Sorry to bump this, but I'm trying to put together an email for my counseller - the therapy is online, rather than face to face, so I email the work that I do during the week, and we then discuss during our online session.
Can someone please read the email I'm going to send, and let me know if it mostly makes sense? I'm not convinced even after rewriting that it is coherent.
Thanks :)
Hi *
I'm finding it very hard to remember specific incidences with my ex husband where there was violence and I froze. I don't know how to remember - I've kept that locked away for so long that I don't know how to recall it. I'm trying to - I've looked at the few photos I have from them to see if that helps, but it's not.

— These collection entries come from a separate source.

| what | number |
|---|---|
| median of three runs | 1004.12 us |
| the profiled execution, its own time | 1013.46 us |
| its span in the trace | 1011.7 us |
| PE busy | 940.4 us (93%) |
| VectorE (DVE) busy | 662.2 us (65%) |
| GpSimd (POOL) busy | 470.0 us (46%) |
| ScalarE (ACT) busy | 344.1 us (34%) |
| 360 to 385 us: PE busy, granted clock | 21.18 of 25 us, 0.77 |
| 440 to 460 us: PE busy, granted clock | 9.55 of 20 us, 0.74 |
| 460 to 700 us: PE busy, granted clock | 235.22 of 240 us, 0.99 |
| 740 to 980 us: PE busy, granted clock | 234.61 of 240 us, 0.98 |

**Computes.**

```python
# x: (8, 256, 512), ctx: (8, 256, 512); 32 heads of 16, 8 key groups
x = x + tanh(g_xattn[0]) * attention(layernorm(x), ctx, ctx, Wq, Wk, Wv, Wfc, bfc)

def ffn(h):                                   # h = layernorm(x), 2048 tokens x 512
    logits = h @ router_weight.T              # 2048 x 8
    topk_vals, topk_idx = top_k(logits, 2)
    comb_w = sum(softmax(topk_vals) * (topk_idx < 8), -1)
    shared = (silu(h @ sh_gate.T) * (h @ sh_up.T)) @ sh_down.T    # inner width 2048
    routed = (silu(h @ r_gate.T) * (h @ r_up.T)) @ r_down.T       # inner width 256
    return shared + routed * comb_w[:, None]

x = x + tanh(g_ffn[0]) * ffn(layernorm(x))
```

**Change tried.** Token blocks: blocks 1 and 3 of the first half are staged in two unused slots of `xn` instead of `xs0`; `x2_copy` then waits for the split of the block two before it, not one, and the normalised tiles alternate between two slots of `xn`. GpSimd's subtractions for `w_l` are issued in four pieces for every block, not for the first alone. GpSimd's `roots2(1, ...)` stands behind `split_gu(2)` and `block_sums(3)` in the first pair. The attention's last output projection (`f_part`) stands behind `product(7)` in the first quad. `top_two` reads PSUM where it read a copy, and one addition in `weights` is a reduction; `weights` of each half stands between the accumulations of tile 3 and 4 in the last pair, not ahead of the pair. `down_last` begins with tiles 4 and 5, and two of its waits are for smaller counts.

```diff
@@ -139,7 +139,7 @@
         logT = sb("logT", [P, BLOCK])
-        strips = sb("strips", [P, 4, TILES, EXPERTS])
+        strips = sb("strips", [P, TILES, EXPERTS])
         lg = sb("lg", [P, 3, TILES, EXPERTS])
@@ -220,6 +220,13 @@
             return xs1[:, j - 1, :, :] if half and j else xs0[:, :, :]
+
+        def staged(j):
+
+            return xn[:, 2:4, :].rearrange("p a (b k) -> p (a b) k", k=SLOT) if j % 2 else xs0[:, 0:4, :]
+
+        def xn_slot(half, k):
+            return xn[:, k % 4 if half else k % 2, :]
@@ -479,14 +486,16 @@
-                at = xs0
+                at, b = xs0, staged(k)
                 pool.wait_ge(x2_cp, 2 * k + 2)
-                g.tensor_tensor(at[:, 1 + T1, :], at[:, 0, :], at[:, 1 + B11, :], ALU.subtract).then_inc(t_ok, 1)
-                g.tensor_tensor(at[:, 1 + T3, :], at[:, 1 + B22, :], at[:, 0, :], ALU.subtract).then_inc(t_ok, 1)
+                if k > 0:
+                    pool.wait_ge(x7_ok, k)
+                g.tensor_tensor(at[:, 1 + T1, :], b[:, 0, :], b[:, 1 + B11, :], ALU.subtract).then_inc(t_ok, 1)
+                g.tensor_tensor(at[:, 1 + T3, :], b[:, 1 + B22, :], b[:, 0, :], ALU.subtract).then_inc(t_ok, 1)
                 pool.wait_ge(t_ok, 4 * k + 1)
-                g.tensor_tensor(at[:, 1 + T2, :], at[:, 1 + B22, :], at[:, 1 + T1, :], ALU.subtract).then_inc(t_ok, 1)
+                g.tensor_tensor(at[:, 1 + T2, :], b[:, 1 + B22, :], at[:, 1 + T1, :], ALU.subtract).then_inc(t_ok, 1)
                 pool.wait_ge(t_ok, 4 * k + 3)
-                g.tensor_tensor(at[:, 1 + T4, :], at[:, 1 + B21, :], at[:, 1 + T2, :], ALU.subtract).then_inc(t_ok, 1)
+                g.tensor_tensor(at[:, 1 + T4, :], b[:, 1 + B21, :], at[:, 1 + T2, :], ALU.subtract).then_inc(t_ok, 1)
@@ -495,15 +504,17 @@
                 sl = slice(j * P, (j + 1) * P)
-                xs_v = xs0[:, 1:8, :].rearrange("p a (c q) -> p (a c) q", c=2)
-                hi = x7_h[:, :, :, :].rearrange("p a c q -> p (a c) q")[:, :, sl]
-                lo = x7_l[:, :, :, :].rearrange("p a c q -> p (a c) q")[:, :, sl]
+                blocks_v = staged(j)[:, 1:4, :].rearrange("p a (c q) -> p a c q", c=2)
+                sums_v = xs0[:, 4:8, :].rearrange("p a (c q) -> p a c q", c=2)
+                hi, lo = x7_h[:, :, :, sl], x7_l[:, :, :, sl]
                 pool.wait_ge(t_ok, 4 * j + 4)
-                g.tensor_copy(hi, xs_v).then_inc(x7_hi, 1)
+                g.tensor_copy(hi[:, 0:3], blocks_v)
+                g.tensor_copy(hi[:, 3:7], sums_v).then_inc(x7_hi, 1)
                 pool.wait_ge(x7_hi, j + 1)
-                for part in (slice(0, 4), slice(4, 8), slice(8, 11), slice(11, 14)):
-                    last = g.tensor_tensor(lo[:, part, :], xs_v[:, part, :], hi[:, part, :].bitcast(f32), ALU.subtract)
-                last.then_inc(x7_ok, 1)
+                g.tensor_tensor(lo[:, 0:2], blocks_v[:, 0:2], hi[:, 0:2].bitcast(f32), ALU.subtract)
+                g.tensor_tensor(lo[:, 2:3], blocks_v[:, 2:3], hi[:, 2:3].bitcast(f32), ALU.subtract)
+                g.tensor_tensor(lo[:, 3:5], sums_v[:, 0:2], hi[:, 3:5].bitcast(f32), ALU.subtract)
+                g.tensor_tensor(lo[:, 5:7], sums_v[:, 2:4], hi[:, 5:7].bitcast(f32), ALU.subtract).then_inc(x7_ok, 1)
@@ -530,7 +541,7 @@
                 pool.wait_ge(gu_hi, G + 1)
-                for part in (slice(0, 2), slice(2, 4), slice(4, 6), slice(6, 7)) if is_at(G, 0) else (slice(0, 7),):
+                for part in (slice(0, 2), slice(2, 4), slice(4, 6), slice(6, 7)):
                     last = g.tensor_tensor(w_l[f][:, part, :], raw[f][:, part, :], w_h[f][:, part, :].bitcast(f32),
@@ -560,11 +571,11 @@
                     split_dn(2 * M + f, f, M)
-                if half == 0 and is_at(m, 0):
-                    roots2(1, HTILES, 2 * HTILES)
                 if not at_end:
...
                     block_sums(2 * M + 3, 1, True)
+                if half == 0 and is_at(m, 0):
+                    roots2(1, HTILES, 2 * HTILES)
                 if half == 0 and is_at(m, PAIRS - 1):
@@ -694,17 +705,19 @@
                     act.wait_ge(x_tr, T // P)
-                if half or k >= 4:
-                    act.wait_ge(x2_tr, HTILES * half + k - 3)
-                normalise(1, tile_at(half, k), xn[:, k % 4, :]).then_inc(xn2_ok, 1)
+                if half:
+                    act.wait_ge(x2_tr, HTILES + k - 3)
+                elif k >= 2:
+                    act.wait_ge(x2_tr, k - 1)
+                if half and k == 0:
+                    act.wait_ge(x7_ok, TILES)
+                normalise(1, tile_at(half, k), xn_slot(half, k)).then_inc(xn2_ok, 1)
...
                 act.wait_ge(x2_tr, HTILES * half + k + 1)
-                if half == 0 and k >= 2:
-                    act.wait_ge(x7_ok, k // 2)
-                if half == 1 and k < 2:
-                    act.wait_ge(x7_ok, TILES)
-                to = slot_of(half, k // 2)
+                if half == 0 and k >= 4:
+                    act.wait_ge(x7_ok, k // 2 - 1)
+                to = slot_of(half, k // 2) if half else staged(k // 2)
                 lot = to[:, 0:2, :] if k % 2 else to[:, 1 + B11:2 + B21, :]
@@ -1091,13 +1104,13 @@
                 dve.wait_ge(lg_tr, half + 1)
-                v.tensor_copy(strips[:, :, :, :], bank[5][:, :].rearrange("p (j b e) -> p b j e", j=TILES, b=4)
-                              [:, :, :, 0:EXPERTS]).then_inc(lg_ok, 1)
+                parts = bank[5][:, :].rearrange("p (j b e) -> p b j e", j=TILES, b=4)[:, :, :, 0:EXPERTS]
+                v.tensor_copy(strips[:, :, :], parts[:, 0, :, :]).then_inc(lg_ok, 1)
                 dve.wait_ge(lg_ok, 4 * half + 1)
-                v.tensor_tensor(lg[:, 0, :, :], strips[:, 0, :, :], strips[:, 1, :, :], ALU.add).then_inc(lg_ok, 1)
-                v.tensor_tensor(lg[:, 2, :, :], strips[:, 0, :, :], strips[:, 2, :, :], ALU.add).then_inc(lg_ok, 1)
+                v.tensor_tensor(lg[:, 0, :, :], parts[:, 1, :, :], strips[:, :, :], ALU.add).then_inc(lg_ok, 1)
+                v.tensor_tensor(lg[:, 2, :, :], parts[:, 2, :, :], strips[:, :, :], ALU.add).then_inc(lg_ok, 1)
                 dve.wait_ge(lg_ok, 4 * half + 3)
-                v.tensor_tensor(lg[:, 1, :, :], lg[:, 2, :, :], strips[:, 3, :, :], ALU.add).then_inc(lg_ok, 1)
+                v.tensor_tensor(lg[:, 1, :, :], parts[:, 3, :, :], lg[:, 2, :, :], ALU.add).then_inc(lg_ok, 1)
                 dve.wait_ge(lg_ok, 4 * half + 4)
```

There are a handful of things - one I've always remembered, even if not in a lot of detail, about the night I finally left. He held me down by the throat and hit me - the only time that he left visible bruises and I was really scared that he would kill me.
The others aren't about being hit. They are more about being controlled, and not being able to not obey.
Chronologically (not the order I remembered them in).
1 - I came home from hospital with my first baby. In those days you stayed in for 5 days, so this was the 5th day after birth. We got home, had some visitors who then left, settled the baby and went to bed. He had sex with me. I was sore, bleeding and had stitches - the midwife was concerned the next day as some stitches were torn. I couldn't say no to him - I had to do what he expected: saying no, or not doing it were not options available to me.
2: Later on, we were living in a maisonette , on the top storey. There was a balcony that ran along the outside of all the flats, 9 or 10 in total. I'd done something to annoy or upset him. He made me take off my top and bra and walk along the balcony. I didn't do it right the first time, so I had to do it again before he unlocked the door and let me back in.
Again, saying no was just not an option. I had to do it. He found it funny, so I acted along with that. I couldn't let myself feel the hurt and humiliation that I should have felt, so just did it.